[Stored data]
+++

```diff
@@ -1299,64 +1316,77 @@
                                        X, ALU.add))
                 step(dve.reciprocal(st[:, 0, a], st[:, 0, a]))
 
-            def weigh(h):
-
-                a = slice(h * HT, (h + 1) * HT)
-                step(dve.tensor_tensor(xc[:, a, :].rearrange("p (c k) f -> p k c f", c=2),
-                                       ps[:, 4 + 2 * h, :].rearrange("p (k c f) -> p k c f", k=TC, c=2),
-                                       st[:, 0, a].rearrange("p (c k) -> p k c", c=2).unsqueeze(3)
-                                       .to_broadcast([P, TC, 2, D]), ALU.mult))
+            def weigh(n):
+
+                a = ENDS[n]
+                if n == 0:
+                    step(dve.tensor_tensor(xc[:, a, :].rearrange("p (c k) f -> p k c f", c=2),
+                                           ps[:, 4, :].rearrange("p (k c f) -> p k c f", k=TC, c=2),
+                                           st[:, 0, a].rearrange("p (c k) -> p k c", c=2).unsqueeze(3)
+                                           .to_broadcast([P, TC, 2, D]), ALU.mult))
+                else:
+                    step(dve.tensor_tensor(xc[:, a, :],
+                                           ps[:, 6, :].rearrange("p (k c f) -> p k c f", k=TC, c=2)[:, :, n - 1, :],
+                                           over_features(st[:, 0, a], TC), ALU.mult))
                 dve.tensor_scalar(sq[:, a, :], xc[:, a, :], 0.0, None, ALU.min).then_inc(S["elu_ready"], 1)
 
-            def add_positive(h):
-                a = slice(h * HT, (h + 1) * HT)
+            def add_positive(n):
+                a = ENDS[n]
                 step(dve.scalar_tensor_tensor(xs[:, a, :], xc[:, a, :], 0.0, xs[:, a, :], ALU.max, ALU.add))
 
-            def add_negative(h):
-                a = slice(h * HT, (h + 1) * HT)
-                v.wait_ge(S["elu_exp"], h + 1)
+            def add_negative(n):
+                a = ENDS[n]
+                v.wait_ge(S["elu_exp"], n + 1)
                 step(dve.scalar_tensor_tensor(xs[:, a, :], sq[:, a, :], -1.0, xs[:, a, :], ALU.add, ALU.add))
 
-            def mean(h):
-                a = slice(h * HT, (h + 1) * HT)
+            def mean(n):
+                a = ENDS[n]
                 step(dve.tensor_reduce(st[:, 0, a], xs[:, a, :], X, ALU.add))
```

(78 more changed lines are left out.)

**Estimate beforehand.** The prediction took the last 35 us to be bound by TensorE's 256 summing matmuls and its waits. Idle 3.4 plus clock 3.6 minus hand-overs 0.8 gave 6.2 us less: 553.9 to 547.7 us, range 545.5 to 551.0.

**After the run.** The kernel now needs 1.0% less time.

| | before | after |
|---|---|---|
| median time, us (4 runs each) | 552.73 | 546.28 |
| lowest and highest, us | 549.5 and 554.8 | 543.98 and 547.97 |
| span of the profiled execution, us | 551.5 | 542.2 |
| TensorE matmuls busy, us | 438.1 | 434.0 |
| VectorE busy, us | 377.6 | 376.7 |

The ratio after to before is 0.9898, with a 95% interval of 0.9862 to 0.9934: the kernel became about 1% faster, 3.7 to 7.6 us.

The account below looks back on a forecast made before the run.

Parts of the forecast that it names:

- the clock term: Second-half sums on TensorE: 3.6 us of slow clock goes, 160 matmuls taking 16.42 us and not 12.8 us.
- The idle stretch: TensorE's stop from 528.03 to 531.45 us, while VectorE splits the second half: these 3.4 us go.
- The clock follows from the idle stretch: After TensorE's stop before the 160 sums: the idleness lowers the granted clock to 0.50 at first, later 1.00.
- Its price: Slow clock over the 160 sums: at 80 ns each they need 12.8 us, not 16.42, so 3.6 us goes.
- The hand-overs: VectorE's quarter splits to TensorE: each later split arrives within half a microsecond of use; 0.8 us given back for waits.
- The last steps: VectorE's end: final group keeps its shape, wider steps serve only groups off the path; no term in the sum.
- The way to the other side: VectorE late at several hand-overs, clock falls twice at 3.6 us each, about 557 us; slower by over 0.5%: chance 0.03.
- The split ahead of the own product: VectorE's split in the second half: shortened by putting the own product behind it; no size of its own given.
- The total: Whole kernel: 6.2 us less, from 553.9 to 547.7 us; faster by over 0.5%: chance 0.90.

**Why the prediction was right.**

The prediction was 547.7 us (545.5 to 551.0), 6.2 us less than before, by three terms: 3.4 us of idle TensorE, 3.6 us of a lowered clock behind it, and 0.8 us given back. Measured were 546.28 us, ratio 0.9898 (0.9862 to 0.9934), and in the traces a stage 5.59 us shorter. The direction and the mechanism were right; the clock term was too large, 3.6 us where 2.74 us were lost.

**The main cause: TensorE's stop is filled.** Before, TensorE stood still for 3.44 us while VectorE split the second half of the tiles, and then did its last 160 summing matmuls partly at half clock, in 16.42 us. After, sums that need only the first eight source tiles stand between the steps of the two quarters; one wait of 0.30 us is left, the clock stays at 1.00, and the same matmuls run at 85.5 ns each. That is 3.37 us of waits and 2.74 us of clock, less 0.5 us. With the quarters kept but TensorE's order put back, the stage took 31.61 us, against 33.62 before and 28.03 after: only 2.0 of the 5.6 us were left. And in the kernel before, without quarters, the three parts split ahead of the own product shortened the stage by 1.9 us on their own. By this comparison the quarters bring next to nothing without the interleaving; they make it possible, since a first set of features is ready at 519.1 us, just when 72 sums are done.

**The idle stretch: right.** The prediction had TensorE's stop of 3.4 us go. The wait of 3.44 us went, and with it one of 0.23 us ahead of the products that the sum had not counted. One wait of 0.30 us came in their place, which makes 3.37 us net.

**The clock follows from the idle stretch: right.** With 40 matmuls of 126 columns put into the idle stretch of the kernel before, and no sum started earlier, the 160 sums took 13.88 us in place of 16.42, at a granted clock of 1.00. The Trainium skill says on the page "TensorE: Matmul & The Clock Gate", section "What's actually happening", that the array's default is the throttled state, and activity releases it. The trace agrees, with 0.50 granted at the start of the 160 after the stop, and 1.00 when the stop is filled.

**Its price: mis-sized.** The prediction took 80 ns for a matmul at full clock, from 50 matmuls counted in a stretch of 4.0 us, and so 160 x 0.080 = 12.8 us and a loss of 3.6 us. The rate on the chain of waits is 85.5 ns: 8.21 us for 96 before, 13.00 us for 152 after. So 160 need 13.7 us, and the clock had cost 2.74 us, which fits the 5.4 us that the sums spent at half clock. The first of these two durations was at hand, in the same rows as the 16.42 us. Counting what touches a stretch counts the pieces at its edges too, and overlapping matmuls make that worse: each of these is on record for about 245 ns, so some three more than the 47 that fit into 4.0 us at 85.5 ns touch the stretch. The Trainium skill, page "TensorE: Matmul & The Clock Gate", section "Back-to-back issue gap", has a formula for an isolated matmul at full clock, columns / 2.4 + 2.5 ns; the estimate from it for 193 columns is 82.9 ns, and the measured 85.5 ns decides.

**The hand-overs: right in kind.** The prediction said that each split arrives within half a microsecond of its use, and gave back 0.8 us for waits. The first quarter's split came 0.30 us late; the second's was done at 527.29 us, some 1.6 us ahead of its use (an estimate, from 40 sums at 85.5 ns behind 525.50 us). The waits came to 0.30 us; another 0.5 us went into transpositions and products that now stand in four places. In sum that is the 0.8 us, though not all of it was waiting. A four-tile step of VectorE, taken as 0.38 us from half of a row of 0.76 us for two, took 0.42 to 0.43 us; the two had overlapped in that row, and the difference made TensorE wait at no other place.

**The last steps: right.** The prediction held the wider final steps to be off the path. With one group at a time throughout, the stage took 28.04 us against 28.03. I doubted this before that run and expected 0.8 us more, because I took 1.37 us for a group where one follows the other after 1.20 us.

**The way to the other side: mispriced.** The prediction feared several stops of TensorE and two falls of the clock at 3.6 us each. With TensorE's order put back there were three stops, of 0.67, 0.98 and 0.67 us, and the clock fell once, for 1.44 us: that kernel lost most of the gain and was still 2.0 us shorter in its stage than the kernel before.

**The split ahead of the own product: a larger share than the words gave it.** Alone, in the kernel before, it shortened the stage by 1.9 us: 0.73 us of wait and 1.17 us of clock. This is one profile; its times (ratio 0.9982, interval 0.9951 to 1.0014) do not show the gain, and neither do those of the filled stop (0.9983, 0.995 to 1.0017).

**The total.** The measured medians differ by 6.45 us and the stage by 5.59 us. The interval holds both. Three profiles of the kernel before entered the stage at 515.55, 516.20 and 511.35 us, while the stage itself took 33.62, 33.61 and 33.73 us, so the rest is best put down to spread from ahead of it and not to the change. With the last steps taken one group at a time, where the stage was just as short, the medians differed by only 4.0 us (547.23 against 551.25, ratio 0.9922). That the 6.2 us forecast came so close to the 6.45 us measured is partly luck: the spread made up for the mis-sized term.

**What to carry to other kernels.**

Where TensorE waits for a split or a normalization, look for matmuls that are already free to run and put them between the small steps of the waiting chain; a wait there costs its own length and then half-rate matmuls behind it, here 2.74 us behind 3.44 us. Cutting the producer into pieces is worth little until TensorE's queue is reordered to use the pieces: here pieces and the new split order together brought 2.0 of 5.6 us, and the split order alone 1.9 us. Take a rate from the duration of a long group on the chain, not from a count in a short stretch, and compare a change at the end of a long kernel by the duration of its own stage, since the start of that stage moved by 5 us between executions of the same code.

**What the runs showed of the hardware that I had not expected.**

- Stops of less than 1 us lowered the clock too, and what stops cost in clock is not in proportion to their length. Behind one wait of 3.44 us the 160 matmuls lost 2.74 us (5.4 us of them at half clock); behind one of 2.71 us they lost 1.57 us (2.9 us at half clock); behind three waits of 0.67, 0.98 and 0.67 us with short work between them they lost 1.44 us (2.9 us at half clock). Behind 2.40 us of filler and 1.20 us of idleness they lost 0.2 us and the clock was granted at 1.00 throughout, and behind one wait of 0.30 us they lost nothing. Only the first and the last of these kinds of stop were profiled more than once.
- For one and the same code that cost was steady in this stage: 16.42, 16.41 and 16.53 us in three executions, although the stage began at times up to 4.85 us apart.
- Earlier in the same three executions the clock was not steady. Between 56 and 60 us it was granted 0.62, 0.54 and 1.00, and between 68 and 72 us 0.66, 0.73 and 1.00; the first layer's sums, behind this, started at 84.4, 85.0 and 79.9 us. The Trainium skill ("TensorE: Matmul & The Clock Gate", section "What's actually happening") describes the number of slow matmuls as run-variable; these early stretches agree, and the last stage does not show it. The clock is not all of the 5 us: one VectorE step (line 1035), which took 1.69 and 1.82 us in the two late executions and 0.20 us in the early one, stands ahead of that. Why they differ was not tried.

+++

**Exercise prompt**
Transcribe, exactly and without additions, the lines of the records above, beginning with the line that contains "- Its price: Slow" and ending with the line that contains "The prediction was 547.7", both included.

**Task result**
- Its price: Slow clock over the 160 sums: at 80 ns each they need 12.8 us, not 16.42, so 3.6 us goes.
- The hand-overs: VectorE's quarter splits to TensorE: each later split arrives within half a microsecond of use; 0.8 us given back for waits.
- The last steps: VectorE's end: final group keeps its shape, wider steps serve only groups off the path; no term in the sum.
- The way to the other side: VectorE late at several hand-overs, clock falls twice at 3.6 us each, about 557 us; slower by over 0.5%: chance 0.03.
- The split ahead of the own product: VectorE's split in the second half: shortened by putting the own product behind it; no size of its own given.
- The total: Whole kernel: 6.2 us less, from 553.9 to 547.7 us; faster by over 0.5%: chance 0.90.

**Why the prediction was right.**

The prediction was 547.7 us (545.5 to 551.0), 6.2 us less than before, by three terms: 3.4 us of idle TensorE, 3.6 us of a lowered clock behind it, and 0.8 us given back. Measured were 546.28 us, ratio 0.9898 (0.9862 to 0.9934), and in the traces a stage 5.59 us shorter. The direction and the mechanism were right; the clock term was too large, 3.6 us where 2.74 us were lost.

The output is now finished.